La prescription par un médecin, de préférence spécialiste ORL, est obligatoire. Dans la presbyacousie, état qui concerne le plus souvent des adultes réfléchis et avisés, il est essentiel pour la réussite de l’appareillage que les personnes ressentent le besoin de mieux entendre et de communiquer.

Elles doivent être instruites des bienfaits mais aussi des contraintes raisonnables liées au port d’aides auditives.

L’appareillage, coûteux et important sur le plan personnel, est un acte volontaire mûrement réfléchi ; il ne doit pas être motivé par des incitations extérieures, la publicité, la coutume, ou la volonté des proches. Le malentendant doit manifester le désir d’être appareillé.

Après appareillage, la période d’adaptation à une écoute amplifiée est quelquefois rapide mais peut aussi nécessiter plusieurs semaines. Les règles de recherche d’un confort auditif énoncées plus haut restent valables après appareillage. Même s’il existe des sujets réfractaires, le port d’aides auditives est généralement très bien vécu et ses bienfaits s’avèrent rapidement supérieurs aux contraintes.

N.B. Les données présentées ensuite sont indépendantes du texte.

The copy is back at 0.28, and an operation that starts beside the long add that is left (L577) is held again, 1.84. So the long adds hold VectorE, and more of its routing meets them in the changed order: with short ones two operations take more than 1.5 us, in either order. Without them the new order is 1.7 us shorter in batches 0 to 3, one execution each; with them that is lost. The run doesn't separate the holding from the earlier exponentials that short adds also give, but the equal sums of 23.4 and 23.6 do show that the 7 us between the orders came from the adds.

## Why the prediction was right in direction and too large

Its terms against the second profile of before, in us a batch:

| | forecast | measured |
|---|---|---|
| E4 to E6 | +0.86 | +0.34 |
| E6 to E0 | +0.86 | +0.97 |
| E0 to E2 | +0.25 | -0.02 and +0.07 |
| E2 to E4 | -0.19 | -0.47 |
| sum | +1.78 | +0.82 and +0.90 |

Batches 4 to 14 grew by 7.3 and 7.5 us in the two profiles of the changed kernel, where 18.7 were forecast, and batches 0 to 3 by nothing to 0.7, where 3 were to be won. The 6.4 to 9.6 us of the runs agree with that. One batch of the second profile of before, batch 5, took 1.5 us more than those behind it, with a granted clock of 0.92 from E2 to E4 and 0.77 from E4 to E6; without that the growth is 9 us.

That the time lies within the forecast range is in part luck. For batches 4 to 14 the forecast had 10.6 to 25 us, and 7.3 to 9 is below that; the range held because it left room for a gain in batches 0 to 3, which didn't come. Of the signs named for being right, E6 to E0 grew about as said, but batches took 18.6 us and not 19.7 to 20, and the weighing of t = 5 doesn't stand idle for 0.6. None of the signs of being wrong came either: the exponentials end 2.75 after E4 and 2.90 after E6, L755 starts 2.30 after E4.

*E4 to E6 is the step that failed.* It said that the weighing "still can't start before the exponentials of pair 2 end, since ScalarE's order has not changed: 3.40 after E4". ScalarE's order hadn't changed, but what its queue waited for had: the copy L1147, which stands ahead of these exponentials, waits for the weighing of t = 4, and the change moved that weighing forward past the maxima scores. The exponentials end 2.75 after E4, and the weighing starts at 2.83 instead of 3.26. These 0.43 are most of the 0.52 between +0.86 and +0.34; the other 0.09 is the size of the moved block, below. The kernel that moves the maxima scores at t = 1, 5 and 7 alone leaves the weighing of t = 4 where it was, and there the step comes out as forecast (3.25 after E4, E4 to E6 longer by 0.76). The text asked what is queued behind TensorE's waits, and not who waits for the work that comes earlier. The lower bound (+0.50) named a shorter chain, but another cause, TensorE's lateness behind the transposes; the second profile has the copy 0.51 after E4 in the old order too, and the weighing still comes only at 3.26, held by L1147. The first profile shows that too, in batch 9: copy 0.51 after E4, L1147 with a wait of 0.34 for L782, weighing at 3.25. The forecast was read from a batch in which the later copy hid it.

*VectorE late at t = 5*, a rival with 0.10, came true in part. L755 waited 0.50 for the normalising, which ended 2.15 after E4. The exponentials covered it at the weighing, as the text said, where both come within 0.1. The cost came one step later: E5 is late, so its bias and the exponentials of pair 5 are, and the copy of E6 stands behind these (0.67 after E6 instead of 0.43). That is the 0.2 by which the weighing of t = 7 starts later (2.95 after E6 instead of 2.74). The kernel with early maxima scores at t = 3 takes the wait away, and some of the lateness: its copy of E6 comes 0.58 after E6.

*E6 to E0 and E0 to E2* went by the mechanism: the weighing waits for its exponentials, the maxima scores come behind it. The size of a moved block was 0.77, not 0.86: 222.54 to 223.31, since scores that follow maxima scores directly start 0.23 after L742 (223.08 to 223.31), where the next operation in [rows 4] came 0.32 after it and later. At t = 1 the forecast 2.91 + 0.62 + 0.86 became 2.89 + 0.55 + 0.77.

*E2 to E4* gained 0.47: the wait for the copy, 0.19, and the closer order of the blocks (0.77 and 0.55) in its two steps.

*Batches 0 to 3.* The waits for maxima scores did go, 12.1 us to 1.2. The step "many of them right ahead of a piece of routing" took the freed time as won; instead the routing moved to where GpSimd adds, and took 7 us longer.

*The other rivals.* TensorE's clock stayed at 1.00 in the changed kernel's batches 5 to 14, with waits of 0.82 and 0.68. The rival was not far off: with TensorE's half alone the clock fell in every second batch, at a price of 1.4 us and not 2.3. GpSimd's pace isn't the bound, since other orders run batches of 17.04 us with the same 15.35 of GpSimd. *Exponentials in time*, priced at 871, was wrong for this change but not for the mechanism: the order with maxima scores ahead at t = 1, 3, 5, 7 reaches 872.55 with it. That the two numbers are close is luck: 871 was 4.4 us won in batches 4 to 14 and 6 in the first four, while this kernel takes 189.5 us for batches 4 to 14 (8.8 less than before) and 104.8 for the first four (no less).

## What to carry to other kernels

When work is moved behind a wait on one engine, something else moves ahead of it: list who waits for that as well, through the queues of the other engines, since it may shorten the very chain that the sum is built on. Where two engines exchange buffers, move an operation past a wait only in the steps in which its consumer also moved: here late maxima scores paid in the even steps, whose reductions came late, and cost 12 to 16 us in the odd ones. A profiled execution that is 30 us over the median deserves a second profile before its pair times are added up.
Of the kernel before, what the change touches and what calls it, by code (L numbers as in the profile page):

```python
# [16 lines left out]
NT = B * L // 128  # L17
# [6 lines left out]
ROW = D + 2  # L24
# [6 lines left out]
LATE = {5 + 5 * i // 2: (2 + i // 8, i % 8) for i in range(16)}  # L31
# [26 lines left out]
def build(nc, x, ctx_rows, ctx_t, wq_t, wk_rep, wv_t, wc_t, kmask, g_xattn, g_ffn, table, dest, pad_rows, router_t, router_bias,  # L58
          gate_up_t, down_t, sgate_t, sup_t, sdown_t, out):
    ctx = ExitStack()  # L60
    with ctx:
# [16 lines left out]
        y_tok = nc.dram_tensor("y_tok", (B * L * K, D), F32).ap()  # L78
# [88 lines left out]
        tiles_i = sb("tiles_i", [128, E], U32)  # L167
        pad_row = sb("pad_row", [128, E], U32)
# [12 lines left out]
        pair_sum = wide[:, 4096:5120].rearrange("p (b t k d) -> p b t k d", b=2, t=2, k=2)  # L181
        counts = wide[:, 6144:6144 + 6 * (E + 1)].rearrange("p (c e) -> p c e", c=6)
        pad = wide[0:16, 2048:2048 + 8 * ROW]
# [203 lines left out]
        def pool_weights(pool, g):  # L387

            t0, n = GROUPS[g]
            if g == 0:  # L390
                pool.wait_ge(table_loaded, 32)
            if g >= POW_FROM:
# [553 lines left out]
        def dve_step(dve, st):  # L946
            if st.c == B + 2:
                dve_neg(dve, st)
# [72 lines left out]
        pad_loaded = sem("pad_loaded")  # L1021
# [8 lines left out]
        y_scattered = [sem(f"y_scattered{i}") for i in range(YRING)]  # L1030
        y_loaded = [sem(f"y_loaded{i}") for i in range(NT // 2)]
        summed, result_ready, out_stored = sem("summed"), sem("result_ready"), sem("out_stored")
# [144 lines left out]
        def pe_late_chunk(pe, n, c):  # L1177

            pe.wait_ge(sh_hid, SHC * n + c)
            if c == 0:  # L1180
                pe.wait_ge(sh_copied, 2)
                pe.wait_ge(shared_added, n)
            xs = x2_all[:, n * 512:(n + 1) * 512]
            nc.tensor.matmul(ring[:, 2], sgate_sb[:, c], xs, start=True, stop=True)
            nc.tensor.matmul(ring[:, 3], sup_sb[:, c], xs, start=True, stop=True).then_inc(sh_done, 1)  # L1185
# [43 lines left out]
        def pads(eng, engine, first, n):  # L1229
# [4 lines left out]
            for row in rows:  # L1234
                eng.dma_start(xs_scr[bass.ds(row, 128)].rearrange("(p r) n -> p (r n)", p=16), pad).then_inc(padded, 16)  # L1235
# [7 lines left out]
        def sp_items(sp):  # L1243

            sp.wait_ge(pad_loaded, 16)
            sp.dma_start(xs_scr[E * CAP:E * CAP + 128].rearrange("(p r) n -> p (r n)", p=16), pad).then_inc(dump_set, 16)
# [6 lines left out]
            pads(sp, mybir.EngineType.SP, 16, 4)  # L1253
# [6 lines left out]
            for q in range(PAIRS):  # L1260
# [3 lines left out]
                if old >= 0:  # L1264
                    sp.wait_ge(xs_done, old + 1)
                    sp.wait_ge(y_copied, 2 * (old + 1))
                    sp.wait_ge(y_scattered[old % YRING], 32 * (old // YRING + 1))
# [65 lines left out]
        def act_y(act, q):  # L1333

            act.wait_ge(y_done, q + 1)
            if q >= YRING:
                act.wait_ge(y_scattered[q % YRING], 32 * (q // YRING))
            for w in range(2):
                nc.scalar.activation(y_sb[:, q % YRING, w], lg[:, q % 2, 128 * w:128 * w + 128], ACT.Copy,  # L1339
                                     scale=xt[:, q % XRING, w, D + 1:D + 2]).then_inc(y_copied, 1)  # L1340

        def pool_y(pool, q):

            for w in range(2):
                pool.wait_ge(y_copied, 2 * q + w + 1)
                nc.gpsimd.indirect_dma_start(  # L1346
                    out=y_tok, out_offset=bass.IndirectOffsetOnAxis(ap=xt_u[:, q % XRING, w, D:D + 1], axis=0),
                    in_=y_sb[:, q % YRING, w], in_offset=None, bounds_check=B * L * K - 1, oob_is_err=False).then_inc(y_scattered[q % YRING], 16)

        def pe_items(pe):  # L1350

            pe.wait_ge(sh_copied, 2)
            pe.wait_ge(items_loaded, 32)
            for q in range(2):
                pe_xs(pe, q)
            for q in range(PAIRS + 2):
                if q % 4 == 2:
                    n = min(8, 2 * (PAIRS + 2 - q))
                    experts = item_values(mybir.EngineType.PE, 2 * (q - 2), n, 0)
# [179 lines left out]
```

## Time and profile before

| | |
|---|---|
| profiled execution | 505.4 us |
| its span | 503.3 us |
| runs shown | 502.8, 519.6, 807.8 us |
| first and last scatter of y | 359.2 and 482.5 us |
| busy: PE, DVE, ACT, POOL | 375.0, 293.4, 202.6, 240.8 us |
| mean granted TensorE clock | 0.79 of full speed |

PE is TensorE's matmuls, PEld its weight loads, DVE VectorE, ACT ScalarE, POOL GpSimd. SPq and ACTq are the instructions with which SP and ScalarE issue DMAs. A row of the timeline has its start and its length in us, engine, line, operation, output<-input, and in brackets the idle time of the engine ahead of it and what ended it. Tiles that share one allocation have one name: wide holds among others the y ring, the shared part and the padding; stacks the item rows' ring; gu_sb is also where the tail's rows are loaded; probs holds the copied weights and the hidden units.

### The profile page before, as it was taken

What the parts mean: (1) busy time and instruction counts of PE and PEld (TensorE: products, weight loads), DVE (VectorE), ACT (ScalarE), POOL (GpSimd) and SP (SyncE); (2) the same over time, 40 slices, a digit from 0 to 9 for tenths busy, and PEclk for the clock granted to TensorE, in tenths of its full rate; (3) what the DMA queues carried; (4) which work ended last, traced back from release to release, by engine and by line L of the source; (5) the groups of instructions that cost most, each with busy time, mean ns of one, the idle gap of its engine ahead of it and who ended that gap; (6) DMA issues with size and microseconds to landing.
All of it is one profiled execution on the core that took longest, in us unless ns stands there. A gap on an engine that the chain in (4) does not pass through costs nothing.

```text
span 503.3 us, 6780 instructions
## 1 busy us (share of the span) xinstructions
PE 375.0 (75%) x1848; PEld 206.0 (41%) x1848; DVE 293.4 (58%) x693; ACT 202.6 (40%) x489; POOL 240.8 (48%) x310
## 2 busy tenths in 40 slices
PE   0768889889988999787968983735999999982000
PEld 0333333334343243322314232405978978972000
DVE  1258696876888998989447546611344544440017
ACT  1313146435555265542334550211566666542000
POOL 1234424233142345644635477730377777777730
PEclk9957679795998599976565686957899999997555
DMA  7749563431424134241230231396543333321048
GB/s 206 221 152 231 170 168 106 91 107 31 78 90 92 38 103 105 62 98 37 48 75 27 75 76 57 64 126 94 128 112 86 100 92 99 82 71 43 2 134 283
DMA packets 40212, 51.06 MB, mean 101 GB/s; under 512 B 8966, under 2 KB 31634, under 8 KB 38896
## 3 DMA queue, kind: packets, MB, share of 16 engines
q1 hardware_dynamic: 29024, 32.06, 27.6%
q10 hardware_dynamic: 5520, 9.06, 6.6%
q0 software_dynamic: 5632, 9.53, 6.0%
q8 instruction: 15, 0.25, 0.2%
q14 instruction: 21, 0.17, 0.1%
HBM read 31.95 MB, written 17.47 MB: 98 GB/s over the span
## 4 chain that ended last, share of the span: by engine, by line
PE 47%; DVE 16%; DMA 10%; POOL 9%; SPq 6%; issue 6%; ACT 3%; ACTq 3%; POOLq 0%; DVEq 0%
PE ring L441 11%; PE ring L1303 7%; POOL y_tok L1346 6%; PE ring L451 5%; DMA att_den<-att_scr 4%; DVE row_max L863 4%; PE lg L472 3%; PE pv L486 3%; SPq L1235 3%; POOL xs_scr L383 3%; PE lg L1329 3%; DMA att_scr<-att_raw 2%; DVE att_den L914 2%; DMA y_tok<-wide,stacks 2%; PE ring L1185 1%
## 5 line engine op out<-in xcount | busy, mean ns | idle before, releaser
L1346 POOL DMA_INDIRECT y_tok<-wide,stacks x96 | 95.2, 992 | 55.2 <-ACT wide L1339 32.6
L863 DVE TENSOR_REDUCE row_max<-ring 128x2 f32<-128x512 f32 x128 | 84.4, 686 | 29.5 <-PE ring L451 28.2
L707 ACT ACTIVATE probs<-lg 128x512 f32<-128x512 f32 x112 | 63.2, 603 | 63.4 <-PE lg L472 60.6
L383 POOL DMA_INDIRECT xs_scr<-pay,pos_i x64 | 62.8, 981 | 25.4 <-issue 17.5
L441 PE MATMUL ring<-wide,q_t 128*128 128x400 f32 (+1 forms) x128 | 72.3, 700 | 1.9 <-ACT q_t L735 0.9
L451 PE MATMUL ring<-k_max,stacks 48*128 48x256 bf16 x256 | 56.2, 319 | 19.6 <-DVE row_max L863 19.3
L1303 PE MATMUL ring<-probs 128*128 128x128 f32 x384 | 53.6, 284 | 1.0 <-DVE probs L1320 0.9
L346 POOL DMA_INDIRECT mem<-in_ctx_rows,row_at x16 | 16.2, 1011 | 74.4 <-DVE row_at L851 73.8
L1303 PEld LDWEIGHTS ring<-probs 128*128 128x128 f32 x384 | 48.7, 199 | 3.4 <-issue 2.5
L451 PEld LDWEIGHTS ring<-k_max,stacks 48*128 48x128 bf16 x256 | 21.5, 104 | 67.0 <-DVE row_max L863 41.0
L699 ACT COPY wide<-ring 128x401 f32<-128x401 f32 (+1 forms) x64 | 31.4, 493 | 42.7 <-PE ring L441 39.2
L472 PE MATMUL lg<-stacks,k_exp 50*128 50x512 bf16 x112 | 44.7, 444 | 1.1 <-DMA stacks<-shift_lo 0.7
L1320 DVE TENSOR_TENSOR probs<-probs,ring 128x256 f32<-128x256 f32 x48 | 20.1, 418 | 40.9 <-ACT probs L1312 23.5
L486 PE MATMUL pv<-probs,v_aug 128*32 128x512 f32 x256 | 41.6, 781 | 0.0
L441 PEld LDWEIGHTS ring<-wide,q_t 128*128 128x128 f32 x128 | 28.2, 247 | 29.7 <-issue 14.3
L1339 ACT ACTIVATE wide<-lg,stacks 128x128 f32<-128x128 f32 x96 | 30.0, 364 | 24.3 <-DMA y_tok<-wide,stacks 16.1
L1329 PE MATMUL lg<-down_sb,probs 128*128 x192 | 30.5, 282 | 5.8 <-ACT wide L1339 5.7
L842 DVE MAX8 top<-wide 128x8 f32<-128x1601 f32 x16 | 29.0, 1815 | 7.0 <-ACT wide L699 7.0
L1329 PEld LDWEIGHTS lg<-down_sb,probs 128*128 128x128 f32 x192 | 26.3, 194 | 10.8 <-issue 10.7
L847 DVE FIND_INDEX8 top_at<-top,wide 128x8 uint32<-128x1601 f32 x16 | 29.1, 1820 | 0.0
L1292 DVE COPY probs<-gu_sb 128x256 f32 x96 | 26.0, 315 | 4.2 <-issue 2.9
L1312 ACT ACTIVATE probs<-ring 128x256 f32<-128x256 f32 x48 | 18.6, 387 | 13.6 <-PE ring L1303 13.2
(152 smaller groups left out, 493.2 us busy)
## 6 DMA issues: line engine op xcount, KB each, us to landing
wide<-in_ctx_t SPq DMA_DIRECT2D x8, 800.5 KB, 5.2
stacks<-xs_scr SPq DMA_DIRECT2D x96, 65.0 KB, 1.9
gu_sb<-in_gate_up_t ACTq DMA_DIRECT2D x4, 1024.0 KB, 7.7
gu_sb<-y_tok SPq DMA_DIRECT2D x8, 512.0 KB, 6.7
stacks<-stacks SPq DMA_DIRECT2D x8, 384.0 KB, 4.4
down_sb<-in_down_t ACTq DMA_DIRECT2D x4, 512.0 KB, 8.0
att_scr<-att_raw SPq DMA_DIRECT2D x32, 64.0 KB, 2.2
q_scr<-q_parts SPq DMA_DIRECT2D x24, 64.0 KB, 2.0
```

L’audioprothésiste a un rôle majeur dans la réussite d’un appareillage. Son statut professionnel n’est pas celui d’un simple distributeur d’aides auditives, mais celui d’un conseiller, d’un partenaire responsable de l’efficacité des appareils qu’il délivre. Le malentendant doit le solliciter aussi souvent que nécessaire, et plus encore en cas d’échec ou de difficultés.

Aides auditives

Les aides auditives sont des amplificateurs miniaturisés ; elles ne modifient pas l’état auditif de celui qui les porte, mais transforment les sons de telle sorte que l’audition soit améliorée et la parole comprise. Elles sont confortables et très efficaces en milieu calme.

Le port de deux appareils est recommandé dans le cas d’atteintes symétriques des deux oreilles ; l’appareillage binaural améliore alors le confort et l’efficacité d’un appareillage monaural. Mais les avantages de l’appareillage binaural s’estompent au fur et à mesure qu’augmente la dissymétrie, et il est parfaitement concevable, pour des raisons médicales, pécuniaires ou autres, de n’utiliser qu’un appareil.